Wordsmith Interview – Nick Gregorio

Nick Gregorio HeadshotAge: According to my hairline, 45. In reality I’ll be turning 30 this November.

Location: Philadelphia, PA

Education: I have a BA in English lit (2008), and an M.Ed in Secondary Education (2012) from Chestnut Hill College, and an MFA in Creative Writing from Arcadia University (2015).

The Writer

How long have you been writing?
I can remember writing stories about Power Rangers and/or giant squid when I was eightish. So, 22 years, I suppose.

Do you have a specific writing style?
I orbit literary fiction with minimalist execution.

Do you see writing as a career?
It’s more a compulsion than a career. Until I start getting paid. But who knows if that’ll ever happen.

Do you write full-time?
I write full-time outside of the confines of my full-time job. Also, I don’t much care for sleep.

What do you consider to be your greatest accomplishment as a writer?
Every publication I’ve ever gotten. Each one is as great as the last.

What is your ultimate goal as a writer?
I’d like to sell a book. And then maybe another. Then another. So on and so forth.

The Work

Tell us about your work in Crack the Spine.
My piece is called “Embracing Skeletons.” It was an exercise in restraint, to see how much I could hold back as a writer in order to sort of mirror the protagonist’s efforts to hold back his lies, shame, pain, and disease during one of his closest friend’s wedding.

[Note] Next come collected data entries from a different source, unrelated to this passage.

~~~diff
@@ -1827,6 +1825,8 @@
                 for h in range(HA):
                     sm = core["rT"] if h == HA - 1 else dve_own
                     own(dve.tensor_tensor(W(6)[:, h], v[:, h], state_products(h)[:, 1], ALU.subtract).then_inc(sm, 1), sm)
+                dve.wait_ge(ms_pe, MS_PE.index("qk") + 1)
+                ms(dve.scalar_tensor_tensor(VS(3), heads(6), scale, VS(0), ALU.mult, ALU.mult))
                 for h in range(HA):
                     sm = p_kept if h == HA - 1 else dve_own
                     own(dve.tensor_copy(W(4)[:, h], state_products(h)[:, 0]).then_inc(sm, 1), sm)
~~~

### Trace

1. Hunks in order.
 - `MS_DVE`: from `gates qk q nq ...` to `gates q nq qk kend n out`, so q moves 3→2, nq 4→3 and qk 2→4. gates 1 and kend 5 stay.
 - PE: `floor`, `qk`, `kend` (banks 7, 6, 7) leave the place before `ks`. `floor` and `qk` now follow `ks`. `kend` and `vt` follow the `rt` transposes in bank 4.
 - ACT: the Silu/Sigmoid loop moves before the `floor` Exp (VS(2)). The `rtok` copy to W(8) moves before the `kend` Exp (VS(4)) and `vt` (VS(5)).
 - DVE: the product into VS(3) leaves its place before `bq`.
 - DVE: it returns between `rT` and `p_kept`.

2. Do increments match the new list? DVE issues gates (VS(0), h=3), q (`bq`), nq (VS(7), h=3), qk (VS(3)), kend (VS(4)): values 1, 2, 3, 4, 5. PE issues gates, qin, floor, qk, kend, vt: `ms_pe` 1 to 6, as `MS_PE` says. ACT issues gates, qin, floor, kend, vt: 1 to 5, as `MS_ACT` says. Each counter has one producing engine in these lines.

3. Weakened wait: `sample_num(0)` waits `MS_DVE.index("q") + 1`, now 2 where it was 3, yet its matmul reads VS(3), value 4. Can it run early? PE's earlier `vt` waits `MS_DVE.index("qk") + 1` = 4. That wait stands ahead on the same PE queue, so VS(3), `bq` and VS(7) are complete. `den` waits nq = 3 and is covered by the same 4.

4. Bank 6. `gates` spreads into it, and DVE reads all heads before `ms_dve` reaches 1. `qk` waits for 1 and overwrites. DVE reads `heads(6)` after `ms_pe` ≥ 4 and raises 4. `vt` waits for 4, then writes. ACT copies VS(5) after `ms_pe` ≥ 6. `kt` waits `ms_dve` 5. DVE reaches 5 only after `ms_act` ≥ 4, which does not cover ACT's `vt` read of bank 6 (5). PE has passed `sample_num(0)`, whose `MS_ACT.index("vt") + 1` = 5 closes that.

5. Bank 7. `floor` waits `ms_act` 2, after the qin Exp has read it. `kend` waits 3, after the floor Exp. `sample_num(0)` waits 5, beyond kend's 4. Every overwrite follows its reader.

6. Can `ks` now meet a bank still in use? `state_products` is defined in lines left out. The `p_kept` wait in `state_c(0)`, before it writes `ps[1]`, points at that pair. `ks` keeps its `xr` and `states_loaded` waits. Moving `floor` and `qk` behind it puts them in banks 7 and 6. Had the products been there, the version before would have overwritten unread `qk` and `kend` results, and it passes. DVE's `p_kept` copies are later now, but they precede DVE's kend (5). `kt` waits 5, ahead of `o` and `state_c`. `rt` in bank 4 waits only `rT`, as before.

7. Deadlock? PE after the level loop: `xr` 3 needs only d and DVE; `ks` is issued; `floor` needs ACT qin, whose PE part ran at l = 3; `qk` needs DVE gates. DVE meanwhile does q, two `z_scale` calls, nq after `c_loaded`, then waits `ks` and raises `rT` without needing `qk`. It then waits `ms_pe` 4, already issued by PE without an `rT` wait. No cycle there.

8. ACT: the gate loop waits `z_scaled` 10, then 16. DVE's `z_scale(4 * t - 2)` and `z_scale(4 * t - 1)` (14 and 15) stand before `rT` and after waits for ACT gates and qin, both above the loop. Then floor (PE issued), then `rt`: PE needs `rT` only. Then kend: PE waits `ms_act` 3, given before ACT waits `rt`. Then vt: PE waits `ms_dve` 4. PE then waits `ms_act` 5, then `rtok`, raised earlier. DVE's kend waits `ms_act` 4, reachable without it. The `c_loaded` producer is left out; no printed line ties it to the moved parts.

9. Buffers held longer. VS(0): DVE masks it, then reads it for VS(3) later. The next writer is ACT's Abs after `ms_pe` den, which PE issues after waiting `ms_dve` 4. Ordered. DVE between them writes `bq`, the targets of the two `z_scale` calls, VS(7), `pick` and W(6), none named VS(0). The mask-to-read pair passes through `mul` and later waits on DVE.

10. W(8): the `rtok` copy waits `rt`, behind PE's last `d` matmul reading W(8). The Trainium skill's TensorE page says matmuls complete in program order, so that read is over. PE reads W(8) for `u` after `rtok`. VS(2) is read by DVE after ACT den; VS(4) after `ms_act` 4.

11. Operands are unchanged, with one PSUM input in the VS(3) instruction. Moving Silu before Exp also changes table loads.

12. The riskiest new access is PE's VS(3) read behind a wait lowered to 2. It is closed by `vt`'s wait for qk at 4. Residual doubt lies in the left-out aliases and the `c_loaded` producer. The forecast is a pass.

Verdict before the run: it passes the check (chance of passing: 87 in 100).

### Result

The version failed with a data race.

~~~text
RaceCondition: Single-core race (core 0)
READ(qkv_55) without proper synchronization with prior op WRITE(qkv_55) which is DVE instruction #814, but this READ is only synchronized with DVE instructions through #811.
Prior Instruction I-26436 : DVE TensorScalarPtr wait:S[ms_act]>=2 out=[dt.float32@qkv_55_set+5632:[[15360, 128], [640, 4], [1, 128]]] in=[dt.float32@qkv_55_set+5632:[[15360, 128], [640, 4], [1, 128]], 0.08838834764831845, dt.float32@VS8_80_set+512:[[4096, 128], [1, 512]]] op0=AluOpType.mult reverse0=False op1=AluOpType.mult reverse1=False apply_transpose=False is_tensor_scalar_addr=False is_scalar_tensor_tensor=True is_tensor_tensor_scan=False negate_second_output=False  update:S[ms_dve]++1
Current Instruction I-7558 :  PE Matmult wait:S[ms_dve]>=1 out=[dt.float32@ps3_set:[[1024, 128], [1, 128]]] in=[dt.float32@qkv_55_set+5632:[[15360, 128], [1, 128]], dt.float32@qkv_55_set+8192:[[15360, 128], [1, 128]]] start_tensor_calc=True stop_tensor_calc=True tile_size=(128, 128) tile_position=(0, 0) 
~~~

What inspired “Embracing Skeletons?”
Two things, actually. The first was a wedding I attended last summer on a beautiful lake in Rhode Island. Nothing horrible happened there, of course, but off in the distance was a power plant. It was a pretty fantastic juxtaposition: A beautiful wedding, a reactor splitting atoms not far away. And then, because of that power plant, the image of Embracing Skeletons, an archaeological oddity of ancient bones spooning one another, popped into my mind. I started with those ideas and widened the lens.

How long did it take you to complete this piece?
The better part of a year, I think. I started workshopping it last fall. It went through five rewrites and a chronological realignment—for whatever reason I wanted to play with time with this one. Which, after a couple revisions, proved to be pretty ridiculous.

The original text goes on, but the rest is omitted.